5. Menerima keadaan pasien, memperlihatkan perhatian kepada pasien sebagai individu.
6. Memberikan informasi yang akurat. Mendiskusikan pengobatan dengan jujur jika
pasien sudah berada pada fase menerima.
7. Berkolaborasi : Rujuk untuk berkonsultasi atau psikoterapi sesuai dengan indikasi
Pengenalan perasaan tersebut diharapkan membantu pasien untuk menerima dan
mengatasinya secara efektif.
4. Mobilitas fisik terganggu berhubungan dengan pembengkakan pada anggota tubuh.
Pelaksanaan keperawatan:
1. Melakukan Retang Pergerakan Sendi (RPS).
2. Meningkatkan tirah baring / duduk.
3. Memberikan lingkungan yang tenang.
4. Meningkatkan aktivitas sesuai toleransi.
5. Mengevaluasi respon pasien terhadap aktivitas.
5. Kerusakan integritas kulit berhubungan dengan bakteri, defisit imun, lesi pada kulit.
Pelaksanaan keperawatan:
1. Mengubah posisi di tempat tidur dan kursi sesering mungkin (tiap 2 jam sekali).
Menggunakan pelindung kaki, bantalan busa/air pada waktu berada di tempat tidur dan
pada waktu duduk di kursi.
2. Memeriksa permukaan kulit kaki yang bengkak secara rutin.
3. Menganjurkan pasien untuk melakukan rentang gerak.
4. Berkolaborasi : Rujuk pada ahli kulit. Meningkatkan sirkulasi, dan mencegah
terjadinya dekubitus.
5). Evaluasi
Evaluasi adalah proses penilaian pencapaian tujuan serta pengkajian ulang rencana
keperawatan. Tujuan evaluasi adalah menentukan kemampuan pasien dalam mencapai tujuan
yang telah ditentukan, menilai efektivitas rencana keperawatan atau strategi asuhan
keperawatan. Dalam proses keperawatan berdasarkan permasalahan yang muncul maka hal-
hal yang diharapkan pada evaluasi adalah sebagai berikut :

1.) Suhu tubuh pasien dalam batas normal.

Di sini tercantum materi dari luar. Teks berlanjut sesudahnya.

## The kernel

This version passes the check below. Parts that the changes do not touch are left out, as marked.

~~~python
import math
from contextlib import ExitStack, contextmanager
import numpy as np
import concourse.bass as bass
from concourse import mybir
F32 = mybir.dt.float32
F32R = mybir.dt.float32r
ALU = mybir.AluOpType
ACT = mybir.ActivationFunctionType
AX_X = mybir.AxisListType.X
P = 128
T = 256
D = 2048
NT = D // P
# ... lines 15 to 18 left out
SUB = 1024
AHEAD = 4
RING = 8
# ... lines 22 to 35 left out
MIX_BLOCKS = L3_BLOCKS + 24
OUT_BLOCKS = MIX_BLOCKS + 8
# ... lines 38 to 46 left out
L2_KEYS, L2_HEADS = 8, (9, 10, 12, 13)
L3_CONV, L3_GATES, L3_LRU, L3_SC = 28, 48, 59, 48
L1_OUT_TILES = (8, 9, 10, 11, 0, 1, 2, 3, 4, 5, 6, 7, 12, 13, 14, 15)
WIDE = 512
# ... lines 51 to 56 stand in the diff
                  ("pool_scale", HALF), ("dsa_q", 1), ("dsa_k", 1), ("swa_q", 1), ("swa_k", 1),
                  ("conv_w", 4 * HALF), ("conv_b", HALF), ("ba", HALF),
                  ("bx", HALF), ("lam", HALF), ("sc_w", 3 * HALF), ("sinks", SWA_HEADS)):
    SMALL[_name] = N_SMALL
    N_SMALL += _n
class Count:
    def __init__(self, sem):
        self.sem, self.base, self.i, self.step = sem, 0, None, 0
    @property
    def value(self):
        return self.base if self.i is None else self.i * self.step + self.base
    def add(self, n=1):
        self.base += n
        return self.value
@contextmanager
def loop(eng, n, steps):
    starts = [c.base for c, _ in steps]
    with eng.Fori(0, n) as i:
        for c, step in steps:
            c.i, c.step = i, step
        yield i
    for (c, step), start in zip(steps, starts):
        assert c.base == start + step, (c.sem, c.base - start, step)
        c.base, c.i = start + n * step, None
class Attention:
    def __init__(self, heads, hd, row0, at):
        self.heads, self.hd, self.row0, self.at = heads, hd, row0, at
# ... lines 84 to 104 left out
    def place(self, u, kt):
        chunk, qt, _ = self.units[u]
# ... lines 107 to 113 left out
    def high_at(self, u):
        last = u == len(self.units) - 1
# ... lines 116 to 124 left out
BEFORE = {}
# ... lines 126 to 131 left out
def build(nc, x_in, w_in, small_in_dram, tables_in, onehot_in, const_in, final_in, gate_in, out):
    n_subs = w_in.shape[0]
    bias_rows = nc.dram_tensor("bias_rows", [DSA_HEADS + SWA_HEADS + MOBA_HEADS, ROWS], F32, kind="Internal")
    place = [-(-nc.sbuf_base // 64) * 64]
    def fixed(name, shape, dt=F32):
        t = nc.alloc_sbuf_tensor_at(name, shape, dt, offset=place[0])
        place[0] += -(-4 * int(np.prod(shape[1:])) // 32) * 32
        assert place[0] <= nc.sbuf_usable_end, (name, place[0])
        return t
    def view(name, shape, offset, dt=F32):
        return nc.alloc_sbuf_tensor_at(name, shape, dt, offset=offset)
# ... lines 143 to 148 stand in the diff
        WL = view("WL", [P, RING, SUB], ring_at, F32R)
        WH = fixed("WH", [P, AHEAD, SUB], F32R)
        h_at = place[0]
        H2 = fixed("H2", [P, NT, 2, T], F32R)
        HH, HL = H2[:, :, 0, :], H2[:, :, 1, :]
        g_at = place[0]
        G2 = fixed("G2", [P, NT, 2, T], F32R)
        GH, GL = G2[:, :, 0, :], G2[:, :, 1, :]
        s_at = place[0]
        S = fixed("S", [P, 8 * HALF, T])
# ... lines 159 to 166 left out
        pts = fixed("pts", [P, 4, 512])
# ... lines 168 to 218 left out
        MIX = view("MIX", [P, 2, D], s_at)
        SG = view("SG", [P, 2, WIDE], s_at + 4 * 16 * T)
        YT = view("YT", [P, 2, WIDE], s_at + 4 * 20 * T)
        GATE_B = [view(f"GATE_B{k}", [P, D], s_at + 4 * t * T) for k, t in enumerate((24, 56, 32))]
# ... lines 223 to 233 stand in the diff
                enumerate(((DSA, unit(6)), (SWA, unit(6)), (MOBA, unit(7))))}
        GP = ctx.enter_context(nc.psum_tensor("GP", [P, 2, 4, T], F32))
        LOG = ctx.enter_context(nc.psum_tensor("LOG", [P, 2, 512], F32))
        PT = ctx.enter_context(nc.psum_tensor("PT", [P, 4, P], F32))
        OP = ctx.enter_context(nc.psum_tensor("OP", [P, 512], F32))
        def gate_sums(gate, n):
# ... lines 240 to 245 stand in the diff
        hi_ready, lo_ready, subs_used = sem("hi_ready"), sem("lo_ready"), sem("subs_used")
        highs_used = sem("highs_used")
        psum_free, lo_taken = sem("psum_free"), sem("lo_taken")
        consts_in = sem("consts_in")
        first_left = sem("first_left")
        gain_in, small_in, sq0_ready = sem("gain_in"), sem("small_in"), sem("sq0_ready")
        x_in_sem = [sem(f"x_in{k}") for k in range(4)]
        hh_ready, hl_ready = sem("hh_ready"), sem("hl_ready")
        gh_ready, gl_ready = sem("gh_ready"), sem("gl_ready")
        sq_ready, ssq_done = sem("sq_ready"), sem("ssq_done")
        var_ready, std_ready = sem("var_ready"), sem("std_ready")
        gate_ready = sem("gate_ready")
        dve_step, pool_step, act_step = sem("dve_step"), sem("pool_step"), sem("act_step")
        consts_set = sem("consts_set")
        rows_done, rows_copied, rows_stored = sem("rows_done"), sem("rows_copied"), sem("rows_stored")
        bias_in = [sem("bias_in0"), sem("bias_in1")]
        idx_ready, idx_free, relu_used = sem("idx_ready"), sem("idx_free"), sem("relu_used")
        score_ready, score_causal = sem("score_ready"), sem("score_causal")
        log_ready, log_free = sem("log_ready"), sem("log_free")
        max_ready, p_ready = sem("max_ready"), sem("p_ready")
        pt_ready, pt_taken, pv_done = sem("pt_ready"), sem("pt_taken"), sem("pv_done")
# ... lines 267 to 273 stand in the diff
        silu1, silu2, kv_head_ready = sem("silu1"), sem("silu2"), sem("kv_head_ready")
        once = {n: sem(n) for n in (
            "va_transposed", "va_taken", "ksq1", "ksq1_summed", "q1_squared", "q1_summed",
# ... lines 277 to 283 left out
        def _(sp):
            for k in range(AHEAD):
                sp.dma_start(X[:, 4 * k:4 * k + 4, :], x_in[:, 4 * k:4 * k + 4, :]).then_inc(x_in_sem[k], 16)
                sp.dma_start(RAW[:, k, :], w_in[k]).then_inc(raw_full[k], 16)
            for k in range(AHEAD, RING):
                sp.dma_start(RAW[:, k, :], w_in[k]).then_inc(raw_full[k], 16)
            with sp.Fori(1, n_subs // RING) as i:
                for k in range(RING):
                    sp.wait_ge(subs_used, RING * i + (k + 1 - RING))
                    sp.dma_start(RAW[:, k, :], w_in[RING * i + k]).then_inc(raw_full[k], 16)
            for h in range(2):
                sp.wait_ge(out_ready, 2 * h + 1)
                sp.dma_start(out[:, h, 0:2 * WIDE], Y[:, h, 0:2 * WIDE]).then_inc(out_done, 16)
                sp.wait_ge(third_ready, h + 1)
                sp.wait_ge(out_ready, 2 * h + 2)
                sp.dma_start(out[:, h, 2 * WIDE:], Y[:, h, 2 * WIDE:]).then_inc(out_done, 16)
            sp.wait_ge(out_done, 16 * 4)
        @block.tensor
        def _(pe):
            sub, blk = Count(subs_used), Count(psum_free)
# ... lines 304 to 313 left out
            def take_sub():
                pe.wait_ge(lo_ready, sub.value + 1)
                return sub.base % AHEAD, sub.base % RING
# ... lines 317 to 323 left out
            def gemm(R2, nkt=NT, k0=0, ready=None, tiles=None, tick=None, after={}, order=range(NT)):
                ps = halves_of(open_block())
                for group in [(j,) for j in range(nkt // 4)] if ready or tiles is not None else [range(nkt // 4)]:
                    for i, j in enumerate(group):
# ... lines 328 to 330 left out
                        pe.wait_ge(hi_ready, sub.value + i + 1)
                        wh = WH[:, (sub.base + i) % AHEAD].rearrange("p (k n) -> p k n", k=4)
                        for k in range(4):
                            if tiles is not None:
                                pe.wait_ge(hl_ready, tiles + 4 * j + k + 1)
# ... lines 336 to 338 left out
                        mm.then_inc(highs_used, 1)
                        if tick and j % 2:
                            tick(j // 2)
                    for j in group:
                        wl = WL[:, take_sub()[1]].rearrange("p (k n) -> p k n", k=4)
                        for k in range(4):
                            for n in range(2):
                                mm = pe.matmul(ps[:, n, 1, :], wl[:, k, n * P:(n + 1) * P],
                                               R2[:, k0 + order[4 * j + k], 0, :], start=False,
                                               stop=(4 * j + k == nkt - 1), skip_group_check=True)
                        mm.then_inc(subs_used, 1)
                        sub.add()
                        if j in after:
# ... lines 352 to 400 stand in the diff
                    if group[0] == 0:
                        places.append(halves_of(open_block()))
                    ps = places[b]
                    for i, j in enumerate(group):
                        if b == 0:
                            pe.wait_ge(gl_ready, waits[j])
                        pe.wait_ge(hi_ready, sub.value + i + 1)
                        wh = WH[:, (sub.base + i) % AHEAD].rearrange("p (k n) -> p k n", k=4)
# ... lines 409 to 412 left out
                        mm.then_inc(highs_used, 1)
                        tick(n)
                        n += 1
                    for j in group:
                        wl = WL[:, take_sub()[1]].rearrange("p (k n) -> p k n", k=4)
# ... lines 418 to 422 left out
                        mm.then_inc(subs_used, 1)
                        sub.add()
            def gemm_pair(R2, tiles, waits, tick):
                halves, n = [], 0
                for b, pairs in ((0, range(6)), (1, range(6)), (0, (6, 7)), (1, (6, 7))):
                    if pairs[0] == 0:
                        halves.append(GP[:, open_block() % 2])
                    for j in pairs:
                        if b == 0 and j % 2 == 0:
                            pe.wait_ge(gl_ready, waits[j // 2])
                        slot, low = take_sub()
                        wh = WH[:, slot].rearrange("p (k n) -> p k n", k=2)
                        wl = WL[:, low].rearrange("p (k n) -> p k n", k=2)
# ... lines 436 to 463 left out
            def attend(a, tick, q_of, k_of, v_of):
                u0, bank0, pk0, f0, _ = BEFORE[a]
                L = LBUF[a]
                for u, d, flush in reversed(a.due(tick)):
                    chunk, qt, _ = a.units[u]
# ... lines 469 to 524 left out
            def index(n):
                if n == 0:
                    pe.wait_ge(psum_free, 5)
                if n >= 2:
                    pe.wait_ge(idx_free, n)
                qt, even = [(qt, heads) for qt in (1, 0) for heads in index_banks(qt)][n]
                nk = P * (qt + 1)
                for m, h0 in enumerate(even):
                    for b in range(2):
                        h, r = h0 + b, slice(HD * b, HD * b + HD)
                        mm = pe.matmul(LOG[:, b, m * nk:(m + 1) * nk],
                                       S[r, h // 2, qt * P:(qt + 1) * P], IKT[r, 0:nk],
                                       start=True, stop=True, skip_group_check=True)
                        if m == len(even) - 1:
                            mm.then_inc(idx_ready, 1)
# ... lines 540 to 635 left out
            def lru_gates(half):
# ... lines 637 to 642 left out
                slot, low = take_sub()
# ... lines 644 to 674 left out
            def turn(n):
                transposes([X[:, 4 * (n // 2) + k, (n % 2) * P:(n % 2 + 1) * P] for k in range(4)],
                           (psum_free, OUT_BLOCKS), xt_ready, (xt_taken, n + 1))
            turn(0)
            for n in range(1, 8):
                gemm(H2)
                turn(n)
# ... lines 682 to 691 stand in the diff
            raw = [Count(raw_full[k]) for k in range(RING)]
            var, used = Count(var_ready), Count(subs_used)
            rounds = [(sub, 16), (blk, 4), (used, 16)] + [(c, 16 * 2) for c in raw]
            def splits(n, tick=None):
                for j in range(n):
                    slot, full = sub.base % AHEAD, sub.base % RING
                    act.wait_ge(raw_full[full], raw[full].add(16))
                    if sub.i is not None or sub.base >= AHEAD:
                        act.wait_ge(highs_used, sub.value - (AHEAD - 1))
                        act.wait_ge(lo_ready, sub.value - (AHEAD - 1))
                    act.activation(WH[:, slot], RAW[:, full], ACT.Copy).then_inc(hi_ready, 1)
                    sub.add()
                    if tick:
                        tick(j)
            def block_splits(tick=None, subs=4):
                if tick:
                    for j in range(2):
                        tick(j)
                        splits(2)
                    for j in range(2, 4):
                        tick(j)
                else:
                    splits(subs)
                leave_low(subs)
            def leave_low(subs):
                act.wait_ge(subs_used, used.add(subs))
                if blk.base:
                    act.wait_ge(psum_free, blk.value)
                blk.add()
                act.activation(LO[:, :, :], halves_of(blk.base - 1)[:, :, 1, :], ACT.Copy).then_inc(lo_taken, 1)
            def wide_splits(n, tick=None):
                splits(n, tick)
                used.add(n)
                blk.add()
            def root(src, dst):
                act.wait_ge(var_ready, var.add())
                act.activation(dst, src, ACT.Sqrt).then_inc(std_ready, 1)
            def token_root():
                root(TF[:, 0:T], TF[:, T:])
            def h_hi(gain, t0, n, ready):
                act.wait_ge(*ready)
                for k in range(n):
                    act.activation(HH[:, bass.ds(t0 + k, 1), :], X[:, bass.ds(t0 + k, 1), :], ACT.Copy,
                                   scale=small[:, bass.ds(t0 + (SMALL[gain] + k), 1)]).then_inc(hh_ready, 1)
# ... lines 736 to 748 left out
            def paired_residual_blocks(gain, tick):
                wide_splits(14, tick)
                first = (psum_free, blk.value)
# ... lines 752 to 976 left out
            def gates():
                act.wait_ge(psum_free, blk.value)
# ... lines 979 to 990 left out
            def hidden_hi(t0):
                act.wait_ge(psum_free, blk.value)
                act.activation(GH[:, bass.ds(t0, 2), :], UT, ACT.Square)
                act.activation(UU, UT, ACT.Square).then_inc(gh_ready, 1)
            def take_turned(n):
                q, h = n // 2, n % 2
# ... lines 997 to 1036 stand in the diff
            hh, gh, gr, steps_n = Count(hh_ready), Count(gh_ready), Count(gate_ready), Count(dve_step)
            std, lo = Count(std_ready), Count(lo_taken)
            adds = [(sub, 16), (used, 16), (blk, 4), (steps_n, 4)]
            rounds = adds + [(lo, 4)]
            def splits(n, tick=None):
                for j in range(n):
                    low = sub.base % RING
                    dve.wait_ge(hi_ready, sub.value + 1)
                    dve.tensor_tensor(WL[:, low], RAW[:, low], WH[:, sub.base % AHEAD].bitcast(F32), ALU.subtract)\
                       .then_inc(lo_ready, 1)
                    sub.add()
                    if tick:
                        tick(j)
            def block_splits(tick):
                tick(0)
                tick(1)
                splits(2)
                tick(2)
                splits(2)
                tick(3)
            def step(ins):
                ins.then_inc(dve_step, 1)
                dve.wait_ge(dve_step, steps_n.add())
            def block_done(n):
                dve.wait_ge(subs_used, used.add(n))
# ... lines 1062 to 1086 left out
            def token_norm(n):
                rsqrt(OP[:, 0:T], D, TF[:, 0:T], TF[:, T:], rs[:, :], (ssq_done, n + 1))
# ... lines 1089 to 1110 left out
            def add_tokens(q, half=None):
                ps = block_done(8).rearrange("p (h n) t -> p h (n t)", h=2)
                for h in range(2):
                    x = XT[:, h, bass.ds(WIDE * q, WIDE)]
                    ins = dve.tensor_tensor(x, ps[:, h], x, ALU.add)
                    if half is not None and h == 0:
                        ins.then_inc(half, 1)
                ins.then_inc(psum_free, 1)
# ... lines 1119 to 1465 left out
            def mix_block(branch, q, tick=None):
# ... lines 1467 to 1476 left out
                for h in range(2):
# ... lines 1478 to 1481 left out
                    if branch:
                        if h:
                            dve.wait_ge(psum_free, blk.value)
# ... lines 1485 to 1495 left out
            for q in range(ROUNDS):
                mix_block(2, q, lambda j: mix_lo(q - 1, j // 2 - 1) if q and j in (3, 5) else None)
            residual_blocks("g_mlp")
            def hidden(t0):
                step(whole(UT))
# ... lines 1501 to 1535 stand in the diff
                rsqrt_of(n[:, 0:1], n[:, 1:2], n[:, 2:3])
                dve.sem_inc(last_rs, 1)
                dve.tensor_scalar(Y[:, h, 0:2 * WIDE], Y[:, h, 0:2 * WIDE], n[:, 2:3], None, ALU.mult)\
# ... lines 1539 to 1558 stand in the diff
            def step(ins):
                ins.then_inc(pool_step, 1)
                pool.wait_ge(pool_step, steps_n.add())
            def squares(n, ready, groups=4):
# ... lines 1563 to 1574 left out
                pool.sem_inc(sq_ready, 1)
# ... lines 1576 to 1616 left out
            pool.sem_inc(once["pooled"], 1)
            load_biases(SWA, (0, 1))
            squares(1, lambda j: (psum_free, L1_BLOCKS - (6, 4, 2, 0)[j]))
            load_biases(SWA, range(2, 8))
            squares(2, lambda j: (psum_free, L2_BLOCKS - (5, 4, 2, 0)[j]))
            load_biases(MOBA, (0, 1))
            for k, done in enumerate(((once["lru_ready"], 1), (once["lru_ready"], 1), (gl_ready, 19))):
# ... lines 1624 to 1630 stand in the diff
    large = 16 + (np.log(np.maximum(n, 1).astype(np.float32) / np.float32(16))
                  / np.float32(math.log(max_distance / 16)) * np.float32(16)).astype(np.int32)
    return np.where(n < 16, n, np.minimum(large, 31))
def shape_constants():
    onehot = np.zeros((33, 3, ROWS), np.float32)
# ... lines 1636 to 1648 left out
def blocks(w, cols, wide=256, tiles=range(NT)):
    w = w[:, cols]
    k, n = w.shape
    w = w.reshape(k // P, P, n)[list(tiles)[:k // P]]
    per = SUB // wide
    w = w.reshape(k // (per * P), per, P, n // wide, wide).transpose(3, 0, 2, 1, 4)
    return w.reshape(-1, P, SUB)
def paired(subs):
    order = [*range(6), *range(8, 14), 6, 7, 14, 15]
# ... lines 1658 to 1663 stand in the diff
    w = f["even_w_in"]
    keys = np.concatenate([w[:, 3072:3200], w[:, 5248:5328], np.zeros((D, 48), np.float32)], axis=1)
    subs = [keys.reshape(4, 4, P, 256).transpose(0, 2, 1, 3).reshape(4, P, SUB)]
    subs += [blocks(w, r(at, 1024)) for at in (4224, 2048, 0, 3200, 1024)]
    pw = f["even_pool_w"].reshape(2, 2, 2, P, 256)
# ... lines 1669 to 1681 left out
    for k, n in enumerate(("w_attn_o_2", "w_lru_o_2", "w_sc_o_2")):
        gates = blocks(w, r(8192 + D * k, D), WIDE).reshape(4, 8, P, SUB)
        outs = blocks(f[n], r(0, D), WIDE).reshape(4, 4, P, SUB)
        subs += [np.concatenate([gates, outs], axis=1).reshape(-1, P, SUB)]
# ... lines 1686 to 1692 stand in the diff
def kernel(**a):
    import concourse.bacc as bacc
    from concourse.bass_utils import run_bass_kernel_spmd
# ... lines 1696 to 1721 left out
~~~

2.) Nyeri berkurang atau hilang.
3.) Gambaran diri lebih nyata dan mengakui diri sebagai individu yang mempunyai
tanggung jawab sendiri.
4.) Menunjukkan perilaku yang mampu kembali melakukan aktivitas.
5.) Mempertahankan keutuhan kulit, lesi pada kulit dapat hilang.
DAFTAR PUSTAKA

Widoyono. (2008). Penyakit Tropis Epidemiologi, Penularan, Pencegahan dan


Pemberantasannya. Jakarta: Erlangga.
Soedarto. (2007). Sinopsis Kedokteran Tropis. Jakarta: Airlangga University Press.
Aziz, M. (2013). Panduan Pelayanan Medik. Jakarta: EGC.
Kunoli, F. J. (2012). Asuhan Keperawatan Penyakit Tropis. Jakarta: Trans Info Media.
Nurarif, A. H., & Kusuma, H. (2015). Aplikasi Asuhan Keperawatan Berdasarkan Diagnosis
Medis & NANDA NIC-NOC. Jogjakarta: Mediaction.